Reality and Impotence

La Voz de Galicia – October 6, 2017 →

Cristina PatoI wanted to arrive at the hotel and go to bed. Finally, I entered the room, stretched out on the bed and turned on PBS. The public network was broadcasting “Finding Your Roots,” the show where a Harvard researcher explores the genealogy of well-known people. This week, the show uncovered the ancestors of Larry David, Seinfeld’s co-creator, as well as those of Bernie Sanders, the democratic socialist senator who came close to the presidency of the United States. The case is that, among other surprises, these two men had roots in the Kingdom of Galicia—no, not Spain’s Kingdom of Galicia, but the one in Eastern Europe, the one that poured into the melting pot of the United States so many immigrants and refugees towards the end of the nineteenth century.

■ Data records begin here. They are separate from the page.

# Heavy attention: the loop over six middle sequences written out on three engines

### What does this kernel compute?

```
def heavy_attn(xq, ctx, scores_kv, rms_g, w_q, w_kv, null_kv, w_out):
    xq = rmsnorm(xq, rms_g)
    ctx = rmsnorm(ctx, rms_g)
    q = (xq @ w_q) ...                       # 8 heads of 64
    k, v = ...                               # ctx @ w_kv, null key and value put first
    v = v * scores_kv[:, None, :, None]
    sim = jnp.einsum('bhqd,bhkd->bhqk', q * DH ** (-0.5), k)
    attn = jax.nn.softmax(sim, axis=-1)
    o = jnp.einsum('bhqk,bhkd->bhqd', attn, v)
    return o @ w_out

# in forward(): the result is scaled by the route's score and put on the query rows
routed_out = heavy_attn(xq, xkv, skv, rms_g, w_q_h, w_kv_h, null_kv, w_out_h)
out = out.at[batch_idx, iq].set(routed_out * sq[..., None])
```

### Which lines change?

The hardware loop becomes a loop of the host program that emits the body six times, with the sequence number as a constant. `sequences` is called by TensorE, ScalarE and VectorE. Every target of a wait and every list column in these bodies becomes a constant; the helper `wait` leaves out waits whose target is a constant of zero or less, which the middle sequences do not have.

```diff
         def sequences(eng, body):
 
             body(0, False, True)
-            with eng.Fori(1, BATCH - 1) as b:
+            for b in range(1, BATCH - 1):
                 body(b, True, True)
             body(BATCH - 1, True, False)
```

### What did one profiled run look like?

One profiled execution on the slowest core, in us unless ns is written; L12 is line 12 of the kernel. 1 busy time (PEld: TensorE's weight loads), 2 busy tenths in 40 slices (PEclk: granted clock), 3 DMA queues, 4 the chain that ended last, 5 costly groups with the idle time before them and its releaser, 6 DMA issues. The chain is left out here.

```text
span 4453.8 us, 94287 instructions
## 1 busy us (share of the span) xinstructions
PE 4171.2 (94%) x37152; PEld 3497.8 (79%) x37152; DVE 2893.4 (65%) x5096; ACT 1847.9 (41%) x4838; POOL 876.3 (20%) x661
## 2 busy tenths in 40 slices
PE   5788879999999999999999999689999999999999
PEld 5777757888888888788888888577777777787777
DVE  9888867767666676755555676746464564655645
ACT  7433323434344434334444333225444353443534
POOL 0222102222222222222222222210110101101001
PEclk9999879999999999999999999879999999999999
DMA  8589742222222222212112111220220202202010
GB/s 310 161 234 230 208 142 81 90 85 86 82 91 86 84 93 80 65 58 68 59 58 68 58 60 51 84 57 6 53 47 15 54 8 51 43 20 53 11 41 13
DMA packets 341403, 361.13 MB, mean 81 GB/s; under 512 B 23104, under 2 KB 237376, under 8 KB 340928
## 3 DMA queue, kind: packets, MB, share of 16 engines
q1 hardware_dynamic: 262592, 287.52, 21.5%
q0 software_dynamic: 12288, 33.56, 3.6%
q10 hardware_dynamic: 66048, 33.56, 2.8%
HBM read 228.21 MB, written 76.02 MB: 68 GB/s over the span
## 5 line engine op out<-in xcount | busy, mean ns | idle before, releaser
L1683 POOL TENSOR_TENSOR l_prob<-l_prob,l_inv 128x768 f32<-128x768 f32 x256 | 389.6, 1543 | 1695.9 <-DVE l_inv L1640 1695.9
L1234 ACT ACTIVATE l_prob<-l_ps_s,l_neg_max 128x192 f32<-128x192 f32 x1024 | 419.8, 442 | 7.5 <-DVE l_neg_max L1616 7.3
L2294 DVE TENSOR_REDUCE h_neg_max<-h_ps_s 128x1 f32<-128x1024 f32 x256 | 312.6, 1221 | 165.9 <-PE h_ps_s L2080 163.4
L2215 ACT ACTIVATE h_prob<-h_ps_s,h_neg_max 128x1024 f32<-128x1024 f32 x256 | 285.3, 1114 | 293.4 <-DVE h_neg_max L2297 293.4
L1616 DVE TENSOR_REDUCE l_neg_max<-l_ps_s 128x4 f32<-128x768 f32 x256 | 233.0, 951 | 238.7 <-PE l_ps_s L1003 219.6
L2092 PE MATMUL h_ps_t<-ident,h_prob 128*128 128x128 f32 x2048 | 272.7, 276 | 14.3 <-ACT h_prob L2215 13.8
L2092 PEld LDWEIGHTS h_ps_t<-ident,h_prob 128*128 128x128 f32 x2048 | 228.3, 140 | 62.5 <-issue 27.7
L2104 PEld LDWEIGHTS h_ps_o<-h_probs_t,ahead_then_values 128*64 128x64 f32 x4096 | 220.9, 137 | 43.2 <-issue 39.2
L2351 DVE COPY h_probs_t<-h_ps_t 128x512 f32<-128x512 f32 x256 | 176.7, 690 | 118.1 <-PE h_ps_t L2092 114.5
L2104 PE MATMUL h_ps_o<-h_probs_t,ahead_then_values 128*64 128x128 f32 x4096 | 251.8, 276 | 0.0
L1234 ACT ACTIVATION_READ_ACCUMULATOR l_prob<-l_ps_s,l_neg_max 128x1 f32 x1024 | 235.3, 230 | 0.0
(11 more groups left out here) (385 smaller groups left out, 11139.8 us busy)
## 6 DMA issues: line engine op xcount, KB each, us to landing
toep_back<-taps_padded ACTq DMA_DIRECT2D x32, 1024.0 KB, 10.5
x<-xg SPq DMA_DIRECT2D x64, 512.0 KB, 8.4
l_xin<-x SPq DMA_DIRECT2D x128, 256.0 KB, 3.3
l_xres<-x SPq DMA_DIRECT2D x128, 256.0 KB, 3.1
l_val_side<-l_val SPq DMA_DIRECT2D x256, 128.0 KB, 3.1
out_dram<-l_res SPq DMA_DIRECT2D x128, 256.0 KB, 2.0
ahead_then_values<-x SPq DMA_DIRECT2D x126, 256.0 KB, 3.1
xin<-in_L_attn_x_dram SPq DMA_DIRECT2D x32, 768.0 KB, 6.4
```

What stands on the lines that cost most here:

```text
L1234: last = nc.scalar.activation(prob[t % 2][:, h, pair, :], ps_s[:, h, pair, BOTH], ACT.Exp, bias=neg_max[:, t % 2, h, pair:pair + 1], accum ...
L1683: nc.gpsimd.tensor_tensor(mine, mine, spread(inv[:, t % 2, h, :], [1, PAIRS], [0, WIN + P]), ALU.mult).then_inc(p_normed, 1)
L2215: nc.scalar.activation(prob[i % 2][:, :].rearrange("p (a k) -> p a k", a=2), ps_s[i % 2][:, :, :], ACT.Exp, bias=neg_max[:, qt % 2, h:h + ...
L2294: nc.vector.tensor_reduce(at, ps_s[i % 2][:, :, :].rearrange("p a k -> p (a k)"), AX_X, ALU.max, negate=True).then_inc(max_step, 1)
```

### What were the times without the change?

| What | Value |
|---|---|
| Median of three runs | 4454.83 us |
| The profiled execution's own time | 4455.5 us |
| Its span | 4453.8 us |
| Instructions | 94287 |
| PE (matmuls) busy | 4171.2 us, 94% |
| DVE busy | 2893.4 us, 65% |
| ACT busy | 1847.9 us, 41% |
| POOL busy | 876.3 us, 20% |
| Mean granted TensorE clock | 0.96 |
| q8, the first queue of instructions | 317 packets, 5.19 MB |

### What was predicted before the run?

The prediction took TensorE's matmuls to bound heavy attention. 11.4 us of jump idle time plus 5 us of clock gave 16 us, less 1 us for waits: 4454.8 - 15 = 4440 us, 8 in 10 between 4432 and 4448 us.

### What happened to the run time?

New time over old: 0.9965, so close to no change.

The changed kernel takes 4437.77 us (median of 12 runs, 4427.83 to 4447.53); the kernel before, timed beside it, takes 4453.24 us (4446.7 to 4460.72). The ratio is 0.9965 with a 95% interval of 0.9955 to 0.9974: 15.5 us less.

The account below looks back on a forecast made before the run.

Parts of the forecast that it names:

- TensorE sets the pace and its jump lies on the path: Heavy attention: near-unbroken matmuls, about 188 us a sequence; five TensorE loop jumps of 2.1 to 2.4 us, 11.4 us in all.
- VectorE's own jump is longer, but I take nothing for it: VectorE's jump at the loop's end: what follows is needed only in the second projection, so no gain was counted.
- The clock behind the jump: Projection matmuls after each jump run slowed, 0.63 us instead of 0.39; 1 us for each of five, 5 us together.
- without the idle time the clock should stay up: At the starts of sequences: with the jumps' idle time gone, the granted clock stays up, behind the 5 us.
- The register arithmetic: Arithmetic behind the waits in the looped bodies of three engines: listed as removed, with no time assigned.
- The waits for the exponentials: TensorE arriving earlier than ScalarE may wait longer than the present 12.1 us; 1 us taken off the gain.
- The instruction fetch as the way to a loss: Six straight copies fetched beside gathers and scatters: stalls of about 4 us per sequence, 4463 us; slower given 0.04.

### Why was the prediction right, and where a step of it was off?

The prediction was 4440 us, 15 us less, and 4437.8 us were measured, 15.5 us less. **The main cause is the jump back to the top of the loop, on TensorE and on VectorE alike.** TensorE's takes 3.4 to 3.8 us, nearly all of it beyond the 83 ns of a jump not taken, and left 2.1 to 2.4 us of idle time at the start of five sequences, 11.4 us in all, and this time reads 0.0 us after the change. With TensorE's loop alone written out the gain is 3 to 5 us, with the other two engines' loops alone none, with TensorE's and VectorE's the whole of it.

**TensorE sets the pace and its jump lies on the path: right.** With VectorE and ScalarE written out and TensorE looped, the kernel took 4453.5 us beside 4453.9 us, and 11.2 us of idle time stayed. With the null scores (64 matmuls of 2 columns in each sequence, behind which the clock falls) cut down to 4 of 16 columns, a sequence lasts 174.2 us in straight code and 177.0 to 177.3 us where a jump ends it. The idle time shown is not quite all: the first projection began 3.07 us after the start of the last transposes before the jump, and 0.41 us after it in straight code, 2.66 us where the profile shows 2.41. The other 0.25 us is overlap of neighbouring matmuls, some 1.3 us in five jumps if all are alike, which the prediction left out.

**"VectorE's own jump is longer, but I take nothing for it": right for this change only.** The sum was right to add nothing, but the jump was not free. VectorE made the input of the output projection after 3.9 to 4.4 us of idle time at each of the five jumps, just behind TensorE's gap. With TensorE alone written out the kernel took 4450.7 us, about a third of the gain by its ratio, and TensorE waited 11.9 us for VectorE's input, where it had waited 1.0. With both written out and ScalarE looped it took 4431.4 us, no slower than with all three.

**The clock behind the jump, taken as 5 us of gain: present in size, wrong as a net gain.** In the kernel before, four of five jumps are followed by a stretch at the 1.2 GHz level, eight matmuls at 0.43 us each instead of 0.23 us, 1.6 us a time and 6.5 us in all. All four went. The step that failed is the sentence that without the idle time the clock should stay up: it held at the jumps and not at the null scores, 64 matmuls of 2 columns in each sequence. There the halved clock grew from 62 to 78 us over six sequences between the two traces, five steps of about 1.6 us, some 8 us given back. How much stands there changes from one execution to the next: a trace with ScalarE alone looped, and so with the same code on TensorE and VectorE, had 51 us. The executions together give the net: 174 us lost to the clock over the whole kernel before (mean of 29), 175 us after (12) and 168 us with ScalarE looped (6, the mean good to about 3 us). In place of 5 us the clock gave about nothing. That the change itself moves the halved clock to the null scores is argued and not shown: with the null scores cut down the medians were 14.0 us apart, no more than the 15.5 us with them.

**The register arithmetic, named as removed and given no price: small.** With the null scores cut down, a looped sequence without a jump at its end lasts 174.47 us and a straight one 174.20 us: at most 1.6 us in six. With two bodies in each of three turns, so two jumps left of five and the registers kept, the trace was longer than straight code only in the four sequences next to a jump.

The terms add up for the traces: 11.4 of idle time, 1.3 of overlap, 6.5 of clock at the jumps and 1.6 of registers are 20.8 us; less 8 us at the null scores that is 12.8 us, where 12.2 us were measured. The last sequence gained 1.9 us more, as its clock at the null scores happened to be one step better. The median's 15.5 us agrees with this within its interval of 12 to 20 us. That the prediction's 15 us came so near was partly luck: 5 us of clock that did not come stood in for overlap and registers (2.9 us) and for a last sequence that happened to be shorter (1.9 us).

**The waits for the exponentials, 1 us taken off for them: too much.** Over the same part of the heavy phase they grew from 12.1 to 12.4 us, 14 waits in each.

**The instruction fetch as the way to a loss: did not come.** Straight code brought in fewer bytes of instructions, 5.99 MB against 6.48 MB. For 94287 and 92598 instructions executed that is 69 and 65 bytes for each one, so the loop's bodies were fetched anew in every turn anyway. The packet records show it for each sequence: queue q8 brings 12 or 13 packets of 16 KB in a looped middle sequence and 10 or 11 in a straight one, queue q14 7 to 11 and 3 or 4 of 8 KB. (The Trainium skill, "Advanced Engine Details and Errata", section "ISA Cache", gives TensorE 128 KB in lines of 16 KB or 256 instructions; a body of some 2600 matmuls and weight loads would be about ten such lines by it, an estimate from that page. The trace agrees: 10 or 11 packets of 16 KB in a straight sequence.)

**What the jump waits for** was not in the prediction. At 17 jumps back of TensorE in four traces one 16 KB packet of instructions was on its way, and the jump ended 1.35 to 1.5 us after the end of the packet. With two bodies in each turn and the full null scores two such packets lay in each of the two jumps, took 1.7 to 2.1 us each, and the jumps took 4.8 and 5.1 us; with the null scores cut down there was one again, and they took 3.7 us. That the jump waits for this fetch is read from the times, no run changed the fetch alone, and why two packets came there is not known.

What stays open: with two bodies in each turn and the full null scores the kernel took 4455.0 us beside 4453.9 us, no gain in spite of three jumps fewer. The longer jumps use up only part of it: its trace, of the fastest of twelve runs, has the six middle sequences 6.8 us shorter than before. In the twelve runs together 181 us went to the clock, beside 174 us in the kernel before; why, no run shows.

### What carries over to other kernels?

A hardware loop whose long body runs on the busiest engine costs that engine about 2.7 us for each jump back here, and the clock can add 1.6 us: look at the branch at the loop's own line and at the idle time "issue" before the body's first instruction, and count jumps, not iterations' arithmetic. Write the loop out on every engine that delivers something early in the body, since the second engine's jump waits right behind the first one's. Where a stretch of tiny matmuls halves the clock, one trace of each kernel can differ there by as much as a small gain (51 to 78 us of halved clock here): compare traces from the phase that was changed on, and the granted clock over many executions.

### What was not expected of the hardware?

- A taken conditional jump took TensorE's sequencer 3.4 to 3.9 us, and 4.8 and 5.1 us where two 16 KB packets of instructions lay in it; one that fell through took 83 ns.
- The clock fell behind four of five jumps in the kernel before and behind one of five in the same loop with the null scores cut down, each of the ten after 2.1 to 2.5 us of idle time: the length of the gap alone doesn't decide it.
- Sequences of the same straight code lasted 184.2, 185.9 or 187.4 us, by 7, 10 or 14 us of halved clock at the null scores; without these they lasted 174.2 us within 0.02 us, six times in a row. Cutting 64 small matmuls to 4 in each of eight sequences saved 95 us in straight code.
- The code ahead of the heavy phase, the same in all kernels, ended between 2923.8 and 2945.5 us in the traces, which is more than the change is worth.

The Kingdom of Galicia and Lodomeria included several territories in modern-day Poland and eastern Ukraine. The topic quickly became the focus of my attention. When I name Galicia in the US, there is always someone who asks me whether I am from Poland. I simply respond that I am from the other one, the one on the northeastern part of the Iberian Peninsula. But this week, in my attempt to detach myself from a deafening reality filled with shootings and brutality on both sides of the pond, I thought that learning a bit more about this homonymous land would not be a bad thing.

I read about the two kingdoms and about the two republics as well: the Galician Soviet Socialist Republic that existed for a few months during the Polish-Soviet war of 1920 and the Galician Republic of 1931. Yes, the Galicia that’s mine.

I landed on Fernando Arrizado’s article for the Galician publication Vieiros that synthesizes in an exemplary way our first republic, the one that started in Orense on June 25, 1931, that was announced in Santiago de Compostela on the 27, and that lasted only a few hours.

And then I connected again with reality, and impotence invaded my body.